We will visualize our doubts and fears and we will see them.
We will not conquer them.
I'm not being defeatist, I'm simply stating fact.
I imagine a great sea creature, slow and lumbering. Half blind in its stumbling and roughly the size of a speedboat.
What it looks like in light of day I'll never know, because it won't stay still long enough. It is also usually covered in coral, sea weed and whatever debris it has picked up along the way in its thrashing and flailing below calm surfaces.
I don't mean to ignore this creature. It is not my intent to be inattentive.
But the only affections I can ever summon for the poor thing, make manifest when distance between us is greatest.
I want to love this scaly creature.
I want to calm the flailing of its confusion and agony whenever it is before me.
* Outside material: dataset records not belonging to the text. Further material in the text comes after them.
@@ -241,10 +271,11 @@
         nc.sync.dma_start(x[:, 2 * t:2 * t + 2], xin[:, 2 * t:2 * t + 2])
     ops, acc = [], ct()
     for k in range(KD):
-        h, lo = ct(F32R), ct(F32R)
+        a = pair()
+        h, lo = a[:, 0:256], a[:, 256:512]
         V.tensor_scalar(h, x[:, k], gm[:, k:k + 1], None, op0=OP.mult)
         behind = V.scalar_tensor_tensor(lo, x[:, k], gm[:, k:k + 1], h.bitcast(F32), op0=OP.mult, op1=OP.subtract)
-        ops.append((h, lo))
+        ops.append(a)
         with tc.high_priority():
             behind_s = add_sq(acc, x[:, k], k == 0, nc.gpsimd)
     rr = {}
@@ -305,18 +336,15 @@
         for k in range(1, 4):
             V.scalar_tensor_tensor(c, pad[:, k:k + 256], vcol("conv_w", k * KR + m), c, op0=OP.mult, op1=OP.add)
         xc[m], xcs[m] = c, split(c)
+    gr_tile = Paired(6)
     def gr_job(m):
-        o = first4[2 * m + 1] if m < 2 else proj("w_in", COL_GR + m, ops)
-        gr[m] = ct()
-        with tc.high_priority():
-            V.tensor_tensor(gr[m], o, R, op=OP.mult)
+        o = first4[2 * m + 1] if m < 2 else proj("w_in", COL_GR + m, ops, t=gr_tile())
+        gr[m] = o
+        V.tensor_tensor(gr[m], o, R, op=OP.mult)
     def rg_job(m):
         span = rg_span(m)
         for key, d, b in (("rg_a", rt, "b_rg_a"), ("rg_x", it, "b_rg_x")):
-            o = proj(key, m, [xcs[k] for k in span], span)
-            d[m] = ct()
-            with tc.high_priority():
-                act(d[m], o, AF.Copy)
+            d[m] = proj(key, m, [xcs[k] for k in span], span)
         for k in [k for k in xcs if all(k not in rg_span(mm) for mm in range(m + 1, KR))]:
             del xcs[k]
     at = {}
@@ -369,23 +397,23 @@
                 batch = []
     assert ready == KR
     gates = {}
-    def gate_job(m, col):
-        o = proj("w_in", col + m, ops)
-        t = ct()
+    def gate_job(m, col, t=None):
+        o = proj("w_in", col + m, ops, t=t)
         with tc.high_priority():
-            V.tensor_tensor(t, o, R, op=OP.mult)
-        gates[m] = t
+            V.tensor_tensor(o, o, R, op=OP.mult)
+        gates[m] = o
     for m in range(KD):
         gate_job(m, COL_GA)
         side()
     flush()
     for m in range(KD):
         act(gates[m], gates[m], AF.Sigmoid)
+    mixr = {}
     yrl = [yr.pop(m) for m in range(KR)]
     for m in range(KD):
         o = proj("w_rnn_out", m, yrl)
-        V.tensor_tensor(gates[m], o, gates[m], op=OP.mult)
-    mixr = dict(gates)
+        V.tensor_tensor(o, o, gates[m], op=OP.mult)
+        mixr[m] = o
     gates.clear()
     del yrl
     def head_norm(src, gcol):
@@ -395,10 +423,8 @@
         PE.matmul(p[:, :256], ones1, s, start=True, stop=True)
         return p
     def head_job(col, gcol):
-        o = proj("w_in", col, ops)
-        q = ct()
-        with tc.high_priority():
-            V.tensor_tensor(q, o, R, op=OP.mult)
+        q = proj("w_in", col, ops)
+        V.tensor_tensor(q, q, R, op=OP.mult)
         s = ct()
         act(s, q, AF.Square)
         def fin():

But it's jaws grow wide and rows of teeth seem to fly out at me. And in the dream scenario I always cast myself as the dinner to be, before waking up and banishing it back to it's briny depths ...
I hope do tonight's dream will be different.
Let me have the strength to see past the bluster and bile.
Allow me to see myself shattering these facades to reveal the man behind the curtain.
Make me a healer tonight.
Let me love the hidden parts of myself.
Let none of me be neglected anymore ...
Alot to ask I know. But if not in dreams, where else can I ask for the outrageous?